▶ **Records from a collection**:

BEGIN

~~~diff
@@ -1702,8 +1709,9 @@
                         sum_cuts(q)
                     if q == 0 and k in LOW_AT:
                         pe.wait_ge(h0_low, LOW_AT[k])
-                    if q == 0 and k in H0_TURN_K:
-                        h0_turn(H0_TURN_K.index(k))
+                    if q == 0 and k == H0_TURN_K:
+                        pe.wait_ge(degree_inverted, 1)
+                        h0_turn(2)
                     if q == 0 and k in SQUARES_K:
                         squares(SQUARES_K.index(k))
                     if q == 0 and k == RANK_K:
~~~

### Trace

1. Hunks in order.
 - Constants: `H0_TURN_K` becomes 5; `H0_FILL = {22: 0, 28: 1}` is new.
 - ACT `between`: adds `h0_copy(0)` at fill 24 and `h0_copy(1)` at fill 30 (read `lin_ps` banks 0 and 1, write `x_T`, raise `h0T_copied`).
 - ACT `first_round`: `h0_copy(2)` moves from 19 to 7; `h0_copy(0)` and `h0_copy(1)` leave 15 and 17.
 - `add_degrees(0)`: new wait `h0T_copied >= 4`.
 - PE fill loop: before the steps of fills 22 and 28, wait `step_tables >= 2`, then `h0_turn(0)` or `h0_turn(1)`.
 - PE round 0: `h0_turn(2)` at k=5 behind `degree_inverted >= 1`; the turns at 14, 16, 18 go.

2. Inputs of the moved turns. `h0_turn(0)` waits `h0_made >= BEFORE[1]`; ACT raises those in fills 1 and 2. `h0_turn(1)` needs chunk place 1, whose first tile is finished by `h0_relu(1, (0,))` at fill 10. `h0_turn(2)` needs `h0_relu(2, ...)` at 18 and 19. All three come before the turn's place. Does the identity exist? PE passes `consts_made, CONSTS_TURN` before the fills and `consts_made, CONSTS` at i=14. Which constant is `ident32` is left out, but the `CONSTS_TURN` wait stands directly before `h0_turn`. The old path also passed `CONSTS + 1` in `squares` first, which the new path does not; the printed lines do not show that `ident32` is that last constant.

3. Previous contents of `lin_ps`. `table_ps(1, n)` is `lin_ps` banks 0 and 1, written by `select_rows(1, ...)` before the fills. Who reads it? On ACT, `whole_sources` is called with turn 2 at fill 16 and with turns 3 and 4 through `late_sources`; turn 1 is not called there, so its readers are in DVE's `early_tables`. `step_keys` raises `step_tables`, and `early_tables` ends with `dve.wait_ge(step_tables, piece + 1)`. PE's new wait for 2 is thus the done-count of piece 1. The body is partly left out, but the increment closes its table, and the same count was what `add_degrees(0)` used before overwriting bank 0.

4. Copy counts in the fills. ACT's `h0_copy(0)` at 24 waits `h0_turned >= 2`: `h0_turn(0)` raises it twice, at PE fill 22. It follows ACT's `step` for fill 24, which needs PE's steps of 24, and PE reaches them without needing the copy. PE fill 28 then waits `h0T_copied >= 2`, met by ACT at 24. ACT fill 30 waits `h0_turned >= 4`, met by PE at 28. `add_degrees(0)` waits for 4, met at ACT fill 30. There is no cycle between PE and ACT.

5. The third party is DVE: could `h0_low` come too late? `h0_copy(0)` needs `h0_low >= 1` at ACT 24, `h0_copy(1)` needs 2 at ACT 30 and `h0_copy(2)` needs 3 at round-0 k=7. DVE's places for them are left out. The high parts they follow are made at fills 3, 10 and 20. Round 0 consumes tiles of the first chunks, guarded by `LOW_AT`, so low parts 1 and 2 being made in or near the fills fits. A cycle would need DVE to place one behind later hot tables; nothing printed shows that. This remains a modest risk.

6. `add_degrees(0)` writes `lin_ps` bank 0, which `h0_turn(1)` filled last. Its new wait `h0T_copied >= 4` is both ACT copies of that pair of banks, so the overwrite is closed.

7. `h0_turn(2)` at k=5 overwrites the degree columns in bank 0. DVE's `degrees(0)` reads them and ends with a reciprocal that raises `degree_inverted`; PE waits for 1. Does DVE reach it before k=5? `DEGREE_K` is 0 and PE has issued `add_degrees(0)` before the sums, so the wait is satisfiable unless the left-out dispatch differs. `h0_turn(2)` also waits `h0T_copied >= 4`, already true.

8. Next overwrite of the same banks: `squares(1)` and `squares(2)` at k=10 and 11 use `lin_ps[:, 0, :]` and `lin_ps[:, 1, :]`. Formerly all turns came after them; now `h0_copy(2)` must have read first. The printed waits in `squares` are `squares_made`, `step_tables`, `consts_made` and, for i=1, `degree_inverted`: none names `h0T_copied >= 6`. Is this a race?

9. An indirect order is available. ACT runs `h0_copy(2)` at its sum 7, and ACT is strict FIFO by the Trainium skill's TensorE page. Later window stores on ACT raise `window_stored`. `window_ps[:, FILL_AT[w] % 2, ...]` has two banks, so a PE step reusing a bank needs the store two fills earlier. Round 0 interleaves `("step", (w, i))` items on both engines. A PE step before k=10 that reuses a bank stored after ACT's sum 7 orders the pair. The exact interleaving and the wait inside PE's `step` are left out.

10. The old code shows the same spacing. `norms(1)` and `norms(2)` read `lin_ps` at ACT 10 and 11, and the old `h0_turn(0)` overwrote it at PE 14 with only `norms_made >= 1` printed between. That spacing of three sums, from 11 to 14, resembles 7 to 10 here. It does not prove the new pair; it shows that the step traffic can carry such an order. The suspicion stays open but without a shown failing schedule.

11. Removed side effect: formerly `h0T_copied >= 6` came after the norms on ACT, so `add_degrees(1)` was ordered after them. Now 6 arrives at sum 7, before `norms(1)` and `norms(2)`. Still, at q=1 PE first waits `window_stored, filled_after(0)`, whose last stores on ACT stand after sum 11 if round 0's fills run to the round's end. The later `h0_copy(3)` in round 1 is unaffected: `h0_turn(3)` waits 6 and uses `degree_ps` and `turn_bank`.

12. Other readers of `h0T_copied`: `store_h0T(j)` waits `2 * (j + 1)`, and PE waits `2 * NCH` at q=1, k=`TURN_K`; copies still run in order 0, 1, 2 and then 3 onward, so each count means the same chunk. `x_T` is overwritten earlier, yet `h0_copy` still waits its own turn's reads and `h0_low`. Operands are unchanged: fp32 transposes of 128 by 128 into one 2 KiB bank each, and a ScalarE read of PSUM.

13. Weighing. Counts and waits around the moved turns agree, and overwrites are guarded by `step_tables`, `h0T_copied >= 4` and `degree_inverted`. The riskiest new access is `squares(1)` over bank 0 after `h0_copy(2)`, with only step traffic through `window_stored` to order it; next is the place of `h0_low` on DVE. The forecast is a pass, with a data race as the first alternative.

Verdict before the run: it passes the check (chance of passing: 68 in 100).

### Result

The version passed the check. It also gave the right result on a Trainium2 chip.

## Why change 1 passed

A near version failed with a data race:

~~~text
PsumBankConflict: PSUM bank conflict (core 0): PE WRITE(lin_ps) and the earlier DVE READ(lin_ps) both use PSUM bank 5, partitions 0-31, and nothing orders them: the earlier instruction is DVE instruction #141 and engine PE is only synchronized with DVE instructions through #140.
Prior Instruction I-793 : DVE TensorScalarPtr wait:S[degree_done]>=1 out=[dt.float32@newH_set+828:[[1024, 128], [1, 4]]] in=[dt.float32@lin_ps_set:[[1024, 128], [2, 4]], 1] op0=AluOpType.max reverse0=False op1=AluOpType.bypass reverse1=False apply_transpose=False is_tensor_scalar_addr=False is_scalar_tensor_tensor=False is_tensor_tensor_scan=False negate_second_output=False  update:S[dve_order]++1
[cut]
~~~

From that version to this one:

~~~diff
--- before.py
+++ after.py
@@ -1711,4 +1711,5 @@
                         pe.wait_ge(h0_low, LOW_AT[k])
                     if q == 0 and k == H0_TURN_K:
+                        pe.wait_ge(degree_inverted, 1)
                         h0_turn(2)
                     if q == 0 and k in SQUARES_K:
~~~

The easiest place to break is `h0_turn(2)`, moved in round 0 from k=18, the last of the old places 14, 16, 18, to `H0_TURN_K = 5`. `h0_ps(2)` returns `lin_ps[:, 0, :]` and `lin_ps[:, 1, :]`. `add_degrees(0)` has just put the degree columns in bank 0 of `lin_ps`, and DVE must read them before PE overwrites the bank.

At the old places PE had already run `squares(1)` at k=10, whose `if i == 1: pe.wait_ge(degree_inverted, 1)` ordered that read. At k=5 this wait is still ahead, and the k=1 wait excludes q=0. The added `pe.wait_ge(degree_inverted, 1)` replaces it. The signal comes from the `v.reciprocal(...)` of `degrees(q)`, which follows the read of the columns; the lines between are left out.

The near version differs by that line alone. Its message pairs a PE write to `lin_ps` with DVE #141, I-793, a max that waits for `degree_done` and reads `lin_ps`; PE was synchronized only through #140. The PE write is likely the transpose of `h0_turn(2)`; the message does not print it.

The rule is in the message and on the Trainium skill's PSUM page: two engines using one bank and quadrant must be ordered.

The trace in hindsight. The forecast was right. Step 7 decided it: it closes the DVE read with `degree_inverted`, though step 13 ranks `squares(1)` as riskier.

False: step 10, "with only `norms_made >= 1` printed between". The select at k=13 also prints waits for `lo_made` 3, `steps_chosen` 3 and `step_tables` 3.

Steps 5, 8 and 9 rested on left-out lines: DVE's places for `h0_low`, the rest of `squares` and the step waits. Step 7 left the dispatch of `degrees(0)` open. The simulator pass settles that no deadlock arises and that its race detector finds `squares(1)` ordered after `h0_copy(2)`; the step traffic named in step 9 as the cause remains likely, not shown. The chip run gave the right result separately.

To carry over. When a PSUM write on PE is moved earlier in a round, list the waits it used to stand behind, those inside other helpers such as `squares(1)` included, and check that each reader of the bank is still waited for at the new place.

END

▶ **THE TASK**: From the records above, reproduce exactly the lines from the one with "leave 15 and 17." to the one with "14, 16, 18 go.", both included, and no others.

▶ **SOLUTION TO THE PROBLEM**:
 - ACT `first_round`: `h0_copy(2)` moves from 19 to 7; `h0_copy(0)` and `h0_copy(1)` leave 15 and 17.
 - `add_degrees(0)`: new wait `h0T_copied >= 4`.
 - PE fill loop: before the steps of fills 22 and 28, wait `step_tables >= 2`, then `h0_turn(0)` or `h0_turn(1)`.
 - PE round 0: `h0_turn(2)` at k=5 behind `degree_inverted >= 1`; the turns at 14, 16, 18 go.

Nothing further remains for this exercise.